The Broader Autism Phenotype and Its Implications on the Etiology and Treatment of Autism Spectrum Disorders

1Department of Psychology, University of Washington, Seattle, WA 98195, USA
2Department of Psychiatry and Behavioral Sciences, University of Washington, Seattle, WA 98195, USA

Received 11 August 2010; Revised 13 March 2011; Accepted 9 May 2011

Academic Editor: Connie Kasari

Copyright © 2011 Jennifer Gerdts and Raphael Bernier. This is an open access article distributed under the Creative Commons Attribution License, which permits unrestricted use, distribution, and reproduction in any medium, provided the original work is properly cited.

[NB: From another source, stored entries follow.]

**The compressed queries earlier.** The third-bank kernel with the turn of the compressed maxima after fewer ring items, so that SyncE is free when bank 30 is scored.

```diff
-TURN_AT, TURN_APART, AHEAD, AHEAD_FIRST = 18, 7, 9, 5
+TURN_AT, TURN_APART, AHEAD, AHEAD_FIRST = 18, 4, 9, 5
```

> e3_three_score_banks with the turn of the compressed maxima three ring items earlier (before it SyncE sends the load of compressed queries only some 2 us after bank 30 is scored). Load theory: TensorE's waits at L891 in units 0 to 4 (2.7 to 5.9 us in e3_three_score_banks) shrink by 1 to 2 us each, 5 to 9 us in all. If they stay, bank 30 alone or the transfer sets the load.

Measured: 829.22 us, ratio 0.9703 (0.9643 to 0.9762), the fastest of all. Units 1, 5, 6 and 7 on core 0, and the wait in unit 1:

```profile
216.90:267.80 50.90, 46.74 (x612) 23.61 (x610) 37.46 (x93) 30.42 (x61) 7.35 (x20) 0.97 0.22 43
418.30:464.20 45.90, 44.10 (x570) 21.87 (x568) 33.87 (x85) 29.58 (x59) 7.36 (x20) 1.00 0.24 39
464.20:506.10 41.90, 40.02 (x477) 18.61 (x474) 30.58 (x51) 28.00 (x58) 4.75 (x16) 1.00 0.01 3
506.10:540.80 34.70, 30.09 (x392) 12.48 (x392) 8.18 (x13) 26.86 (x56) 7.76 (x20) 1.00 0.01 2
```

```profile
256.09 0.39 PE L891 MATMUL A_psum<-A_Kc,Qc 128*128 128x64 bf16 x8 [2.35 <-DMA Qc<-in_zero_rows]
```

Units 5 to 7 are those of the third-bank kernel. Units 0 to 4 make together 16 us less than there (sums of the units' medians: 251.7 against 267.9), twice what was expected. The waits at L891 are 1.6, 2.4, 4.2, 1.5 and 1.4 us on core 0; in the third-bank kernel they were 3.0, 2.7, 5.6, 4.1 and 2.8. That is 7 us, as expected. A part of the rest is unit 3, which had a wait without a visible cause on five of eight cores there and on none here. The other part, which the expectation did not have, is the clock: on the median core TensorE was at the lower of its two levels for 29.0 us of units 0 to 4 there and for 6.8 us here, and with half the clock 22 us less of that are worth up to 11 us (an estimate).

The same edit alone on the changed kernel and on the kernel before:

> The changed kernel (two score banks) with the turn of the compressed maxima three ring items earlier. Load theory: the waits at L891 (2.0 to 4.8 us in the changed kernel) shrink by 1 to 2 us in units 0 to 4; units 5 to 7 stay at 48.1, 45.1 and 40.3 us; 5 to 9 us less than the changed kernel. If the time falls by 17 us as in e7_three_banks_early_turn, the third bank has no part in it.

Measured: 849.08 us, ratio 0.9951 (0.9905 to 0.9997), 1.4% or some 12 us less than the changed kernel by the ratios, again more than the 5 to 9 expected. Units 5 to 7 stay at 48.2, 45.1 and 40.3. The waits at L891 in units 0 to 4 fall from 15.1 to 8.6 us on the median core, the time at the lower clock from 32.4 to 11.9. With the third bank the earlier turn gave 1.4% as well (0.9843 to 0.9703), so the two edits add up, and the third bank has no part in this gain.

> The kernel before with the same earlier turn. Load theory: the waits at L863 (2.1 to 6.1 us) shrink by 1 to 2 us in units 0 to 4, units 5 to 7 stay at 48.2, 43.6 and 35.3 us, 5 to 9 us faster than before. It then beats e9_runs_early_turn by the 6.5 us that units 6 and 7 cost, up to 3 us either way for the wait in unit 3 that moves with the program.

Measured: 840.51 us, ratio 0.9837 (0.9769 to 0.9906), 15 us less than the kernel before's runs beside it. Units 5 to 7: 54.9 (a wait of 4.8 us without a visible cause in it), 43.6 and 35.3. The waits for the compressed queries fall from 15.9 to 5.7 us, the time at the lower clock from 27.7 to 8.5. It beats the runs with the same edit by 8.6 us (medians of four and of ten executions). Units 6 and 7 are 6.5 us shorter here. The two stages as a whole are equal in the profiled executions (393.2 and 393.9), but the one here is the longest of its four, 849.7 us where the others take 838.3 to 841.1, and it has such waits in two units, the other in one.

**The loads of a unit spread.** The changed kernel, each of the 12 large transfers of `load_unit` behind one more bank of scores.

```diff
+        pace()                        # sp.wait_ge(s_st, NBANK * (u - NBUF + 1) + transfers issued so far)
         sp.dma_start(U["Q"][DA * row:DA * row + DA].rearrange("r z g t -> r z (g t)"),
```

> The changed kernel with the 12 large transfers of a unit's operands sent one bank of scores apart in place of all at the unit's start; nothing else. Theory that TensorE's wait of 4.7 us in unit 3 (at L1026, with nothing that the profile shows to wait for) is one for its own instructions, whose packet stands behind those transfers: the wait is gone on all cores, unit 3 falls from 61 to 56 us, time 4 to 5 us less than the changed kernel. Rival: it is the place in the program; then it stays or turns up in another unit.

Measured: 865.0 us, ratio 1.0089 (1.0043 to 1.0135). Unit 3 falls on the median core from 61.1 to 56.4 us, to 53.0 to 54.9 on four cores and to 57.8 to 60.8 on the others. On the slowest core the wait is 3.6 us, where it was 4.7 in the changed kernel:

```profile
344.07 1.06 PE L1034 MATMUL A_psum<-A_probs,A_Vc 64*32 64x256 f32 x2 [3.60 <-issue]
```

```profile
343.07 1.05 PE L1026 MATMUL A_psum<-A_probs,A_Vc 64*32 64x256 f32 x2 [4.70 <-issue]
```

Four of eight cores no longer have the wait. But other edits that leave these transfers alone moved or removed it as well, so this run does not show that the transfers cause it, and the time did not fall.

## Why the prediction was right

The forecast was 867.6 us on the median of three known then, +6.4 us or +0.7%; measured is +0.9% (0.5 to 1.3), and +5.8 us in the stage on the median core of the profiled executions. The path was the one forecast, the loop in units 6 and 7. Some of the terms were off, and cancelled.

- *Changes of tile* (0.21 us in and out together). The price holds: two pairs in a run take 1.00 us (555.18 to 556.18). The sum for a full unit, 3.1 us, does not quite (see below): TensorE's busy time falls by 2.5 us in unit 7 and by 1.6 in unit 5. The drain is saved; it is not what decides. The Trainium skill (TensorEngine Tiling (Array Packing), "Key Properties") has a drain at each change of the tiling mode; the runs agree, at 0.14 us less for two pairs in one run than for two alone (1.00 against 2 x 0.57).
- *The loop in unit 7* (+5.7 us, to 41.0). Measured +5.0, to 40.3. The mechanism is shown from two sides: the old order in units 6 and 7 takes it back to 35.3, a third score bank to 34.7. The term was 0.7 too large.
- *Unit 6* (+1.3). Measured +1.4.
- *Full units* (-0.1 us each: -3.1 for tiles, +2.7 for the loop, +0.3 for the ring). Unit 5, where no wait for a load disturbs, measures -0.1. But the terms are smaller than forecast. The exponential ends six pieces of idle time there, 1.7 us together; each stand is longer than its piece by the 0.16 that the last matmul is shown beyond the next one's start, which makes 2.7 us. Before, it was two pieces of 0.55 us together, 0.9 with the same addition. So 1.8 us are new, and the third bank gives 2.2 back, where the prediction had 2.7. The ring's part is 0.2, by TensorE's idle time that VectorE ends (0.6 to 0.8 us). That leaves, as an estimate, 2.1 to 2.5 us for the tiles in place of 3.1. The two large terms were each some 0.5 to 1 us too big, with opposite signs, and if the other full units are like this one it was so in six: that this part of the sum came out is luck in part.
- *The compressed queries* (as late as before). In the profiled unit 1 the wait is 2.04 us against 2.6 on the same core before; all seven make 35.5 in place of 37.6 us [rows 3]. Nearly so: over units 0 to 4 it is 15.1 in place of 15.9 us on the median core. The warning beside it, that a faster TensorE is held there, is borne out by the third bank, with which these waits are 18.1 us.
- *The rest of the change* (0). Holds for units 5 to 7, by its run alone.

The presence of autism-related traits has been well documented in undiagnosed family members of individuals with autism spectrum disorder (ASD). The most common finding is mild impairments in social and communication skills that are similar to those shown by individuals with autism, but exhibited to a lesser degree. Termed the broader autism phenotype (BAP), these traits suggest a genetic liability for autism-related traits in families. Genetic influence in autism is strong, with identical twins showing high concordance for the diagnosis and related traits and approximately 20% of all ASD cases having an identified genetic mechanism. This paper highlights the studies conducted to date regarding the BAP and considers the implications of these findings for the etiology and treatment of ASD.